Simplifying High Complexity
Leveraging the linearity of detection systems that use APDs in the operation of the cytometer can be dramatically simplified owing to the predictability of the signals. The linear gain and the normalization performed during the daily quality control routine takes care of the relative variations during instrument set-up commonly seen in instruments. Further, setting up a highcomplexity assay is simplified by using a software gain-only adjustment. The linearity of gain adjustment also simplifies the typically arduous task of spectral compensation which has been the barrier for many to push to a higher number of colours/parameters.
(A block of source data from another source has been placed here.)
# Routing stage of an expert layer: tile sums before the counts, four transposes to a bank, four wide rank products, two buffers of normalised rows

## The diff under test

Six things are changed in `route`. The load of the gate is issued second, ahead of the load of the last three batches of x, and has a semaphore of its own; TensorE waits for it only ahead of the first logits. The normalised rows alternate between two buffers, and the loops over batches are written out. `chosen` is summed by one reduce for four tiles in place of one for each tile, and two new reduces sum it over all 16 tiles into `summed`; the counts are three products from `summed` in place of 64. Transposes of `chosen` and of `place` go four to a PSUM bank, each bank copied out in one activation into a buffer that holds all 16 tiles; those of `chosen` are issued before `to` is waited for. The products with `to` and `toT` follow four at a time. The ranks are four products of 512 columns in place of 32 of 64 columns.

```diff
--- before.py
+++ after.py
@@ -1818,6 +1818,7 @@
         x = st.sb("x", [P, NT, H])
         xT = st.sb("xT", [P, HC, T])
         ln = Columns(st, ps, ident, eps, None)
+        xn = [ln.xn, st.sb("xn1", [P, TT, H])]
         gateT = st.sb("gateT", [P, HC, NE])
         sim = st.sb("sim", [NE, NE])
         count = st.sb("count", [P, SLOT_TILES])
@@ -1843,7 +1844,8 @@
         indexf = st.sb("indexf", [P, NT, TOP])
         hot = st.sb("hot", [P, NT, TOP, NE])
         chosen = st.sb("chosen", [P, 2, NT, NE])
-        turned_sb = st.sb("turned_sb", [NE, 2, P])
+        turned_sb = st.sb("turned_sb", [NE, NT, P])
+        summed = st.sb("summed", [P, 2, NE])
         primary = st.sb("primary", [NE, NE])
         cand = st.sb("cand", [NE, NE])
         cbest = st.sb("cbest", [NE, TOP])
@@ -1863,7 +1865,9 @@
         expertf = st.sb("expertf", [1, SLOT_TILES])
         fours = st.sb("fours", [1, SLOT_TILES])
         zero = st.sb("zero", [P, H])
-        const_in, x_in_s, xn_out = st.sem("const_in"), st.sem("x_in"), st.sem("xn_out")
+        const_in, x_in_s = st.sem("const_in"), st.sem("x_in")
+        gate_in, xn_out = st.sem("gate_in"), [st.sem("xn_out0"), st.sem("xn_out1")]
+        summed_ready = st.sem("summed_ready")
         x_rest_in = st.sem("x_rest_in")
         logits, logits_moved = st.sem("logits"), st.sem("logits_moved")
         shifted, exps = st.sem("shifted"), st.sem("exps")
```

To maximize the benefit of the APD linearity, new software algorithms have been developed that facilitate set-up and analysis of high-complexity experiments by simplifying compensation.
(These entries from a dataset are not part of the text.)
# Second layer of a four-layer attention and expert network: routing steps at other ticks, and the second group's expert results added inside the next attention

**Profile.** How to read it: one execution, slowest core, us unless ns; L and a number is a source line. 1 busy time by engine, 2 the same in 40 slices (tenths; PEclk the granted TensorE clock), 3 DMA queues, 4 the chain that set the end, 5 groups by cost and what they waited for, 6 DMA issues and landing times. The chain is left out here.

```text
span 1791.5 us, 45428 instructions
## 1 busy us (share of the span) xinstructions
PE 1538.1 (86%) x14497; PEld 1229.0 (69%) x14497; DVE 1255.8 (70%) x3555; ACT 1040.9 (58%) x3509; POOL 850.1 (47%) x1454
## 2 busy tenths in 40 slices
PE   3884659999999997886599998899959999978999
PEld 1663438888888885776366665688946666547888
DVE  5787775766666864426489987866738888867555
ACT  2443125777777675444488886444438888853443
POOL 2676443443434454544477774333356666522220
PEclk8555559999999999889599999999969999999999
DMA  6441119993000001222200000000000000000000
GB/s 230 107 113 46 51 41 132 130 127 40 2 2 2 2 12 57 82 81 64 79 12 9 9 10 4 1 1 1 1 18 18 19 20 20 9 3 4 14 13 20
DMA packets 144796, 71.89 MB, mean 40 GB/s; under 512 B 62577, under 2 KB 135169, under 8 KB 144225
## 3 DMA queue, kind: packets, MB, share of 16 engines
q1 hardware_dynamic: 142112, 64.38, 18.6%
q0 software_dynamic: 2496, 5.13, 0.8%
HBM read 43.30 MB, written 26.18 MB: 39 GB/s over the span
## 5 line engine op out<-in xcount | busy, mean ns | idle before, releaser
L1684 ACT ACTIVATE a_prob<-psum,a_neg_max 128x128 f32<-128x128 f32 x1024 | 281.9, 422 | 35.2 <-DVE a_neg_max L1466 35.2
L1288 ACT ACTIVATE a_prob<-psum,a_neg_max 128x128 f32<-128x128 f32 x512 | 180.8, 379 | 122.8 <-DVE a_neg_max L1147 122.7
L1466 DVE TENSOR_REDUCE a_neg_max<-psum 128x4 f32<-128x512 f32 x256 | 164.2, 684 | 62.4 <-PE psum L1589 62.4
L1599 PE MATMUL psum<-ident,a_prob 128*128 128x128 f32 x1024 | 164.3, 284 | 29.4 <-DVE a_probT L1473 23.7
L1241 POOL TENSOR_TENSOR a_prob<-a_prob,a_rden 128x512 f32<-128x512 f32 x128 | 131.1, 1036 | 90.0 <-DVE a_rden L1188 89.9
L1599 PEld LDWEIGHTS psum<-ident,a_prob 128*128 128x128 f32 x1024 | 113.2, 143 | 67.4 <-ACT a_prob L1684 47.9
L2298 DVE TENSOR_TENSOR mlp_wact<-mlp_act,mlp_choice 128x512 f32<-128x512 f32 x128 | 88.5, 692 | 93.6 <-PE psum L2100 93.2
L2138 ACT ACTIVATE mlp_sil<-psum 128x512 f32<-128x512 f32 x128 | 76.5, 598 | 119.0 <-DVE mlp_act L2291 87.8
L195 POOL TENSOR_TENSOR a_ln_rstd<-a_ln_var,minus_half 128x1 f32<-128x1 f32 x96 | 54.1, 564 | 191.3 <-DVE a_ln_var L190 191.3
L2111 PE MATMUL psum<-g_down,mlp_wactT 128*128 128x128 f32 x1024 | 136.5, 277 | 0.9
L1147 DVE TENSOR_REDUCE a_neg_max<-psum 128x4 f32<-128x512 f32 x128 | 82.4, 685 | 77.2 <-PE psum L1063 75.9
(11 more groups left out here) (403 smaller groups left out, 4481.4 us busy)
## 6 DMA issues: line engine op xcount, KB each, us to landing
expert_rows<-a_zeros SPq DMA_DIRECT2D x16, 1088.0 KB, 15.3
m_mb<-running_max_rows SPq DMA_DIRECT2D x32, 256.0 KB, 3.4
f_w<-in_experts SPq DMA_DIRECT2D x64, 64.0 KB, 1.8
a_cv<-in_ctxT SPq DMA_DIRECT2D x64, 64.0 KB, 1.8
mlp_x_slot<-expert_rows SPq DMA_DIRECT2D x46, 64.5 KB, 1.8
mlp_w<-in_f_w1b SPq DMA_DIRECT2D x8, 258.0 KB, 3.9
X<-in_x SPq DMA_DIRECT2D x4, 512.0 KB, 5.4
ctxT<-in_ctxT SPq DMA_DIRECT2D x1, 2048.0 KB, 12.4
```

It is now possible to create a compensation library that stores the APD gain settings and spectral spill-over coefficients for every parameter and multicolour combination. This allows users to make a virtual spectral compensation matrix selecting various single colours from the library. In addition, the library can intelligently adjust the compensation values when gains are adjusted owing to the predictive responses of linear APDs. The result is a dramatically simplified and intuitive method of setting up high-complexity applications.
The Size Factor
For most cytometers, measuring size of particles less than 300 nm is difficult because they deliver relative sizing information using forward scattered light from the 488 nm blue laser. For these systems, particles of less than 1 µm (1000 nm) usually fall below the noise threshold of the laser and detector subsystems. In contrast, newer systems use principles of Mie scattering, which predicts that with lower wavelengths of excitation there will be an increased amount of scattered light and improved resolution.
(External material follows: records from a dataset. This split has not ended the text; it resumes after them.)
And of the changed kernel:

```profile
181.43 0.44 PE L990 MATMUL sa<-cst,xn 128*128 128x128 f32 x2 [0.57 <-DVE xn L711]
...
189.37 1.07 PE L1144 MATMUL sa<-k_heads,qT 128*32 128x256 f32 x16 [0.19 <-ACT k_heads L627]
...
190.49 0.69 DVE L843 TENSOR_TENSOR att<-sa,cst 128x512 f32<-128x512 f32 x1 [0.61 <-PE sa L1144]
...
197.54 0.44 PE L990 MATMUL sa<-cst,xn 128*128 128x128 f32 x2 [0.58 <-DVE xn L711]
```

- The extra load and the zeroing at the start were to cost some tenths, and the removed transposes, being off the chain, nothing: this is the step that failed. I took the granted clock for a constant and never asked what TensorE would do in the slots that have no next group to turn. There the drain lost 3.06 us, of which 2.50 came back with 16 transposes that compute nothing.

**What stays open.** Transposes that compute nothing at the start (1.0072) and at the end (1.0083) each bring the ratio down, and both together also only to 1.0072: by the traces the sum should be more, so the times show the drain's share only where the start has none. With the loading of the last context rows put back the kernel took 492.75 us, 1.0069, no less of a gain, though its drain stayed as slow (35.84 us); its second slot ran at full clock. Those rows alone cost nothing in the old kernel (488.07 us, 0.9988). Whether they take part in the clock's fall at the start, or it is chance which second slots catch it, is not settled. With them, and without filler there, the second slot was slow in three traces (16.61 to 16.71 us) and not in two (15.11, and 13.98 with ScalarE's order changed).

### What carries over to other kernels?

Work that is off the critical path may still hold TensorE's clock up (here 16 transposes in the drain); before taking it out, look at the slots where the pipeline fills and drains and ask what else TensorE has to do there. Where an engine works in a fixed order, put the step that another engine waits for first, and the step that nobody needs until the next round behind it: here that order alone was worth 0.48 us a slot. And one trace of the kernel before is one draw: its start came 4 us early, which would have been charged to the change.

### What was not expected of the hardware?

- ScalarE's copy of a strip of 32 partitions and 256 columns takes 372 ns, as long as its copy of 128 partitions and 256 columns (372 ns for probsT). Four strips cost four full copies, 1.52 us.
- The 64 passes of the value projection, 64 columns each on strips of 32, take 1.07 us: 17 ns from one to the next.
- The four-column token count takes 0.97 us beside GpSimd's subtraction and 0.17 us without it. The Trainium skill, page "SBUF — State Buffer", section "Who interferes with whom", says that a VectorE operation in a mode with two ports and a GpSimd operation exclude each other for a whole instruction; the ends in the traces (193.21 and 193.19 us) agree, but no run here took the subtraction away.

Therefore, measuring scattered light from a shorter-wavelength 405 nm violet laser versus a longer-wavelength 488 nm blue laser will allow the system to resolve smaller particles. The use of the violet side scatter parameter enables systems to detect particles of less than 0.2 µm (200 nm) in size, enabling excellent resolution of microparticles.
The future is now
Combining powerful performance and innovative design and technology, it is possible to deliver a compact, easy-to-use flow cytometer. Pushing the ‘norms’ of conventional flow cytometry, today’s — and tomorrow’s — cytometers simplify high-complexity applications in the clinical laboratory, as well as a deeper understanding in the frontier applications of hematopoietic cancers. Flow cytometry remains a powerful tool for interrogating complex questions. Today’s clinical laboratories want to harness that power and are demanding smaller and more powerful flow cytometers that are more affordable and easier to use. Using innovation, engineers can deliver solutions to meet the challenge.